IV Techniques Flashcards
Data Aggregation
Data expressed in summary form. Reduces the quality and value of the data, but also eliminates the connection between the data and individuals.
Frequency vs magnitude data
With frequency, all individuals contribute equally. With magnitude, contributions are unequal.
Differential privacy
Ensure aggregated data is useful but nonspecific enough to avoid identifiers. Achieved using an algorithm.
Differential identifiability
Improves on differential privacy by setting parameters for the algorithm generating noise.
Deidentification
Technique for preventing someone’s identity from being connected to their personal information.
Anonymization (deidentification)
Direct and indirect identifiers are removed, and mechanisms have been implemented to prevent reidentification.
Pseudonymization (deidentification)
Replaces individual identifiers (like names) with numbers, letters, symbols or some combination thereof.
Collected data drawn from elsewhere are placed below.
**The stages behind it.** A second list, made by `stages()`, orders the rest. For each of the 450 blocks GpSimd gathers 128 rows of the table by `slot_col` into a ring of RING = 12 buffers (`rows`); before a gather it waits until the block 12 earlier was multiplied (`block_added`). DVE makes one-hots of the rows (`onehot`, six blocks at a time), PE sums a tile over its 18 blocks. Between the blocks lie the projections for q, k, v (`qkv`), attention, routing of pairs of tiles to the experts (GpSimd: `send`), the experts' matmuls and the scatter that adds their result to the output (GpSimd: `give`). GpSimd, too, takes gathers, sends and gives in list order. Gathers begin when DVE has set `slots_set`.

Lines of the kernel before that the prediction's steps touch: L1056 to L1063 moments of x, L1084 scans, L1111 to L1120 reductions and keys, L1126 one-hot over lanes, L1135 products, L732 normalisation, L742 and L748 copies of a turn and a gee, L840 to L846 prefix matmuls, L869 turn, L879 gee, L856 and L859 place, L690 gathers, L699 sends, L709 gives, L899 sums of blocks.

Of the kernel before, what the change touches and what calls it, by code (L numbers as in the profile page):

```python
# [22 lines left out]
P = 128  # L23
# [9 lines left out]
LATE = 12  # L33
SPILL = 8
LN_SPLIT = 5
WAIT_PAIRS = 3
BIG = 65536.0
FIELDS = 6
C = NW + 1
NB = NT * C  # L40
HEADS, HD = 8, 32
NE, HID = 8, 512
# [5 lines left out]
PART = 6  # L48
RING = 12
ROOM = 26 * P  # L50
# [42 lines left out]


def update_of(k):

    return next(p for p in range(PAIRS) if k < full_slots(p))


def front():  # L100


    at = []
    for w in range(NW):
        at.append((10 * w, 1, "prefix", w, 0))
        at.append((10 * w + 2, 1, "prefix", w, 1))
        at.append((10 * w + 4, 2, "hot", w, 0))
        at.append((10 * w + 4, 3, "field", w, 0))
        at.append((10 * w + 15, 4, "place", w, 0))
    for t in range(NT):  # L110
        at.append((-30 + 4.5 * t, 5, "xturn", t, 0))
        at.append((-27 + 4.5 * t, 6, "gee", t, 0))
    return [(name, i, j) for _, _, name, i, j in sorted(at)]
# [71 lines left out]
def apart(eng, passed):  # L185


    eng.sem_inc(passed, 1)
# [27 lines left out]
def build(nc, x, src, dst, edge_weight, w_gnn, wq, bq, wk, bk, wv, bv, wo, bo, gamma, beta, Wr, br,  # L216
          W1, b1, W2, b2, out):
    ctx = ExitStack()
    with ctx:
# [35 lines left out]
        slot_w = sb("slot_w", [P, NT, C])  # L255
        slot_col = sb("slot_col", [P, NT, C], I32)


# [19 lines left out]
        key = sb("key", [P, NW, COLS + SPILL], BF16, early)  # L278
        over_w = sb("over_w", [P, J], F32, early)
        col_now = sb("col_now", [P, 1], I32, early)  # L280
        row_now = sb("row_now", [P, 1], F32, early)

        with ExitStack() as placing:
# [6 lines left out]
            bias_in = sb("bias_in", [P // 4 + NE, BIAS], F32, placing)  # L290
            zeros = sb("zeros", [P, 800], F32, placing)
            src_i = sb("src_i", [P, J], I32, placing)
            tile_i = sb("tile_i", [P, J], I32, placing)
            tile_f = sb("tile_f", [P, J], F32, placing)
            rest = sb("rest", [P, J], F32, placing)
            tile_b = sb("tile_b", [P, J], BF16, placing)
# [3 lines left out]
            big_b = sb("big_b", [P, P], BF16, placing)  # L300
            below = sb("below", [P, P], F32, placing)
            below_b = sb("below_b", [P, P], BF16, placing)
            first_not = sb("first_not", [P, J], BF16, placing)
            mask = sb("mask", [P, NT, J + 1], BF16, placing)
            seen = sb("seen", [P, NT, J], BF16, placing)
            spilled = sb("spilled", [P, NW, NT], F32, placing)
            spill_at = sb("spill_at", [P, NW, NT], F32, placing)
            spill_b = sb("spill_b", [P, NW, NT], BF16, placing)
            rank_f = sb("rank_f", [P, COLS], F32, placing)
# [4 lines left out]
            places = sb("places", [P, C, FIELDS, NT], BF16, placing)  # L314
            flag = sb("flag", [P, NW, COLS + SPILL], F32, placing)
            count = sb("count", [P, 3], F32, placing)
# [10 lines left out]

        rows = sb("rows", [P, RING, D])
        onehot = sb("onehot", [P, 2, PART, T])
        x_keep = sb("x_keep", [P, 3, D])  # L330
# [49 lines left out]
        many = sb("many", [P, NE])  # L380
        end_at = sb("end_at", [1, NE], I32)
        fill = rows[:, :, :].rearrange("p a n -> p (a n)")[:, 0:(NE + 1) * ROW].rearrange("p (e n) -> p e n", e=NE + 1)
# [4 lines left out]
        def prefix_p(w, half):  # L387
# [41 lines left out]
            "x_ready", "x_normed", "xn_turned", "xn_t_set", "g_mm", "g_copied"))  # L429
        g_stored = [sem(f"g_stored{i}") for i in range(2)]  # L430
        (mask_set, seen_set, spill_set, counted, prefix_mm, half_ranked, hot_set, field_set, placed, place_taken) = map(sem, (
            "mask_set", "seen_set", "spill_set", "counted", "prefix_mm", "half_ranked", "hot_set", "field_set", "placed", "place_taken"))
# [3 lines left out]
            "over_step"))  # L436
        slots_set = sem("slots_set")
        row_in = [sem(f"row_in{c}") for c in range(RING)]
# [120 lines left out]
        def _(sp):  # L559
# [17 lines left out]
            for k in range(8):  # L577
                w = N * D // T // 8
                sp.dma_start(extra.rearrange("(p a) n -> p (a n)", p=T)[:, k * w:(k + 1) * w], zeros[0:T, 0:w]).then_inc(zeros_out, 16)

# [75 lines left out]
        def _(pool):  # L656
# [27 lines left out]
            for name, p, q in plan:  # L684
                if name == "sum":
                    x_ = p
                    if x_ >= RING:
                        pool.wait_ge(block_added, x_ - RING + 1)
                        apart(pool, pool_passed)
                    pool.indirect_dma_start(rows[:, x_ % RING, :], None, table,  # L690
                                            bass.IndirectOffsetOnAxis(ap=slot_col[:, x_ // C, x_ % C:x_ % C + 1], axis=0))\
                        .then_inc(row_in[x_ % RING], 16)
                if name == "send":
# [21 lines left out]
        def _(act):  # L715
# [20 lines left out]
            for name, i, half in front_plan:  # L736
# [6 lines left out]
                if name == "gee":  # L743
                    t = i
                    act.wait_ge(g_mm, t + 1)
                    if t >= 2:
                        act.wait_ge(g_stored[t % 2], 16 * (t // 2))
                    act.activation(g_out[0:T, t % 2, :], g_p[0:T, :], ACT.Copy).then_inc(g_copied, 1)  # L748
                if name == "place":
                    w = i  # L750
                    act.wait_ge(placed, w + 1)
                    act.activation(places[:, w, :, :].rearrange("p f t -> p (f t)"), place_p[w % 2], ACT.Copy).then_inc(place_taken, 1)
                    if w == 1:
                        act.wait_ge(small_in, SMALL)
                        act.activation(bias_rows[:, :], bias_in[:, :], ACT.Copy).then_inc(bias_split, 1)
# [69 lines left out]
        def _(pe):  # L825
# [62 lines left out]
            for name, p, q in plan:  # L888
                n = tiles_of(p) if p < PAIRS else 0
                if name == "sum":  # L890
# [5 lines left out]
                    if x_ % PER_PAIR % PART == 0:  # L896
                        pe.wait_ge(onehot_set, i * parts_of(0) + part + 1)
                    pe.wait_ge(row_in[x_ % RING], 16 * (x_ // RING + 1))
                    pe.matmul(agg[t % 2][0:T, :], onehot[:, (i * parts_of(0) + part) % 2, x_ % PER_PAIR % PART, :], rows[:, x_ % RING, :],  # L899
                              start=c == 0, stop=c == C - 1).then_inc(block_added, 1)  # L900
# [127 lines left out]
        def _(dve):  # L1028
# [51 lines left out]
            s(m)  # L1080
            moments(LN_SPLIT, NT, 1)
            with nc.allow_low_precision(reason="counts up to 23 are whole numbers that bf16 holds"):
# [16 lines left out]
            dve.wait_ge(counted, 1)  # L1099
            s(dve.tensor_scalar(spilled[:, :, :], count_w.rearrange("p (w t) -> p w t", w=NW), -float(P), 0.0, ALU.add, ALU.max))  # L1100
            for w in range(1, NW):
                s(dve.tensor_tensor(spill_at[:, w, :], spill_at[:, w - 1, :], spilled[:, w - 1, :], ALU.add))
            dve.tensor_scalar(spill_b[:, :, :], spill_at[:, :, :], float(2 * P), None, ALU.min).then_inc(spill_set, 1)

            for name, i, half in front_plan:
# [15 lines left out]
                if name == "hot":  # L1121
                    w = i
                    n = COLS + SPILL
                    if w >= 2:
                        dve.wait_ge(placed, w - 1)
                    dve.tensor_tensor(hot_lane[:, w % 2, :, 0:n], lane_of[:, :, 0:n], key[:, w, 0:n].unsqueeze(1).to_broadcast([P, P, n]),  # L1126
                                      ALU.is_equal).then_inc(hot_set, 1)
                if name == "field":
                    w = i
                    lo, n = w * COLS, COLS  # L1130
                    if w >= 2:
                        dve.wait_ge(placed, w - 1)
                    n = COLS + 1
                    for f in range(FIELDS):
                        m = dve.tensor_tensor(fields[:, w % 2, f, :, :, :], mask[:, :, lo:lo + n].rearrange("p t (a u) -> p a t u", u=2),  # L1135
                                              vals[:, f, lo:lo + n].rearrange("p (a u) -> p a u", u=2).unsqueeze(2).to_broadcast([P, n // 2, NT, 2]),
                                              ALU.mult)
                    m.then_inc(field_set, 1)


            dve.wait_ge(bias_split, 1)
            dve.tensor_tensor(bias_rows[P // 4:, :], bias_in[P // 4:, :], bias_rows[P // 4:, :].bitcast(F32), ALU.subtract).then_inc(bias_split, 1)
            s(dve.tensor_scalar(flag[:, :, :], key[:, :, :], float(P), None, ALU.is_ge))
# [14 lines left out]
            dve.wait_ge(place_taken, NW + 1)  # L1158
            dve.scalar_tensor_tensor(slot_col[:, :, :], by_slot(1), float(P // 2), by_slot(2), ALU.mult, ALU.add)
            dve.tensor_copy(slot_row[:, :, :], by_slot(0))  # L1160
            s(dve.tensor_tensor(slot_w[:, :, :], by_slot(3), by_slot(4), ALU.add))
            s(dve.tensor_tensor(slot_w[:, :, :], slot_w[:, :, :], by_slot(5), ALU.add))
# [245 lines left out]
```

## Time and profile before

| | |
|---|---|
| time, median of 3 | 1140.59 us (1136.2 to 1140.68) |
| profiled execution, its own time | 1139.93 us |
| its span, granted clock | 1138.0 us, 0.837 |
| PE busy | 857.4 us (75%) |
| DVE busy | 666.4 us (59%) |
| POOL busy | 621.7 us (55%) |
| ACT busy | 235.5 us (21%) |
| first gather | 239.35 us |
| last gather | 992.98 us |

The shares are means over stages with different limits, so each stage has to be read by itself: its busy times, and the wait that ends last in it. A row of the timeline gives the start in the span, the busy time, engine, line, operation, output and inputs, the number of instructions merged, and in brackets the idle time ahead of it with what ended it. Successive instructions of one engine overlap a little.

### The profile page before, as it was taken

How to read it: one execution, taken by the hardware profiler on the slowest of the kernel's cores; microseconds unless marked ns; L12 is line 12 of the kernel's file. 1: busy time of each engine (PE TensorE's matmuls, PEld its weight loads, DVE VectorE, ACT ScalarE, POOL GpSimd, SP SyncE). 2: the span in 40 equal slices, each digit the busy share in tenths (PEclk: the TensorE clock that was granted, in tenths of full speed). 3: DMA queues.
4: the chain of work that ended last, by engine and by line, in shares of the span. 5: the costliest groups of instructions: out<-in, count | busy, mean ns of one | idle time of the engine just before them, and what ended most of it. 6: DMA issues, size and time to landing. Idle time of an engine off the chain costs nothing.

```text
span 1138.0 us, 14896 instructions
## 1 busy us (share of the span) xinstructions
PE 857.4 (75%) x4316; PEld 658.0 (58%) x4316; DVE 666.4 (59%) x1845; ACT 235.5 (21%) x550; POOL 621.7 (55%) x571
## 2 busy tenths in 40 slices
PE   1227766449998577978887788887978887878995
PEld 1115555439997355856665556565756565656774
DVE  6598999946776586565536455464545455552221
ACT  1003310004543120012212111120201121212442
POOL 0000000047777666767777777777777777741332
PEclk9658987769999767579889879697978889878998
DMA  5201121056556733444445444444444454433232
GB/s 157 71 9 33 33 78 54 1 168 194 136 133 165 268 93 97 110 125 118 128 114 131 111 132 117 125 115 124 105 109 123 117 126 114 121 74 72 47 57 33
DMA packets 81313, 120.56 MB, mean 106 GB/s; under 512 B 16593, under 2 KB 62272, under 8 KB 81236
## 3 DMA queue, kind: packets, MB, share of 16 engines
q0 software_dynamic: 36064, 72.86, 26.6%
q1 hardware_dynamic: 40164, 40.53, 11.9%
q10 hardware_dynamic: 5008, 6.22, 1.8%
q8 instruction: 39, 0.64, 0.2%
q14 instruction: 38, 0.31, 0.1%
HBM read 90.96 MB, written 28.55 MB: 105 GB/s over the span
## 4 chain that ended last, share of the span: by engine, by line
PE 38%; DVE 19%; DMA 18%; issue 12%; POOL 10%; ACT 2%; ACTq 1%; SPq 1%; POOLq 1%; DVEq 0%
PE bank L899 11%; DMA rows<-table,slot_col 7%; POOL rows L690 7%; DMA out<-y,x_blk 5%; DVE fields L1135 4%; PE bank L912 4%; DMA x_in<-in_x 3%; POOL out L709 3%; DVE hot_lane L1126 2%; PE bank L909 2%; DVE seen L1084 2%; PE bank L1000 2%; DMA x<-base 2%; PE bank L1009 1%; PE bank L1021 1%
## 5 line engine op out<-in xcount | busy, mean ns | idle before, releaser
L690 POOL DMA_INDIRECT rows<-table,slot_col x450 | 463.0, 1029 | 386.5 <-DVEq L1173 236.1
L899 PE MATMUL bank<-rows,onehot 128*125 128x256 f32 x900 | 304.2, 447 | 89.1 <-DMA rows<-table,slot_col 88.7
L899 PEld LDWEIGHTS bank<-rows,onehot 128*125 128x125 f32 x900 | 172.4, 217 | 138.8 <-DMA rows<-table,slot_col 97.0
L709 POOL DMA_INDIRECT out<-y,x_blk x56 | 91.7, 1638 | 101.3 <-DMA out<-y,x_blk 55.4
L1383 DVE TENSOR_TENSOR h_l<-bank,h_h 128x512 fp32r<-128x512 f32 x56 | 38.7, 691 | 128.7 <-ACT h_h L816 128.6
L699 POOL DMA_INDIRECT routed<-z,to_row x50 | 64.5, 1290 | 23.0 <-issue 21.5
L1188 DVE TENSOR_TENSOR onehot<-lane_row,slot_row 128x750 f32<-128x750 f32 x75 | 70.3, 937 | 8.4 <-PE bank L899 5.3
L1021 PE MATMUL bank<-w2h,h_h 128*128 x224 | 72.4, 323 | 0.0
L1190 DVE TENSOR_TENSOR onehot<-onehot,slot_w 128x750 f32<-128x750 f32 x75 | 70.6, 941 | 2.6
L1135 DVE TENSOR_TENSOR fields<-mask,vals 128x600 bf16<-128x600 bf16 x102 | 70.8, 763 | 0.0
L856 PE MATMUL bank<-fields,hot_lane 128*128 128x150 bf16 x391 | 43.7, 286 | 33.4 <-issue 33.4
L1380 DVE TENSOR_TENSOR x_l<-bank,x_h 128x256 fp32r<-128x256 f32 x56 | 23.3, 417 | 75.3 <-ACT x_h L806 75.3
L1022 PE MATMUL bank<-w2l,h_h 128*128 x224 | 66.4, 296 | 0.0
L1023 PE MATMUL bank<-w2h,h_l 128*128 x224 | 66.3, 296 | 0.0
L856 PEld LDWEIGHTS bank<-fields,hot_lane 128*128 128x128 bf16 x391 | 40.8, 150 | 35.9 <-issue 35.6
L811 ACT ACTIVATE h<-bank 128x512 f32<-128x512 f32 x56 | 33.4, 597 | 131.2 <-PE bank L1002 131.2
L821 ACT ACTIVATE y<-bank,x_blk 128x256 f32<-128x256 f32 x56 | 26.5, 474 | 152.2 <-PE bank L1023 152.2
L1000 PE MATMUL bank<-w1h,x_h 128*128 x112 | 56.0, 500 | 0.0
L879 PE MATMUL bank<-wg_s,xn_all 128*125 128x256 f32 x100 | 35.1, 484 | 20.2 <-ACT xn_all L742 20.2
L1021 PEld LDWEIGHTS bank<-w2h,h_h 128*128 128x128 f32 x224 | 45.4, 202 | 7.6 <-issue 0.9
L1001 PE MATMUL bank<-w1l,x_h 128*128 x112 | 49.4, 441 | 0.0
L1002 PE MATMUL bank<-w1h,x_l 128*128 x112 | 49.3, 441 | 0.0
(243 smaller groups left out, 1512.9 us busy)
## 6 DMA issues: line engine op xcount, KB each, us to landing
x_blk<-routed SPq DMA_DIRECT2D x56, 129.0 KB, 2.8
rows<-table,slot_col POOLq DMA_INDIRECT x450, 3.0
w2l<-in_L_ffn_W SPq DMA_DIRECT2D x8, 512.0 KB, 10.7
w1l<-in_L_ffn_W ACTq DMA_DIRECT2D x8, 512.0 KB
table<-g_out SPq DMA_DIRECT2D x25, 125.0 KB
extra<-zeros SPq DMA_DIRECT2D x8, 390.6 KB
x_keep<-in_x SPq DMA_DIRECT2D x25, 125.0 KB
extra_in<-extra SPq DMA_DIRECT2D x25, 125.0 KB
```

This ensures data points aren’t directly associated with a specific individual.
k-anonymity, l-diversity, t-closeness
Three techniques developed to reduce the risk of anonymity of data being compromised by someone that combines it with known info to make assumptions about the data.
k-anonymity
Creates generalized, truncated or redacted “quasi-identifiers” as replacement for direct identifiers (like names). “k” number of individuals in the data set will share the same identifier.
l-diversity
Builds on k-anonymity by requiring at least “l” distinct values in each group of k records when it comes to sensitive attributes.
t-closeness
Extends l-diversity by reducing the granularity of data in a data set.
tokenization
System of de-identifying data through the use of random tokens as stand-ins for meaningful data.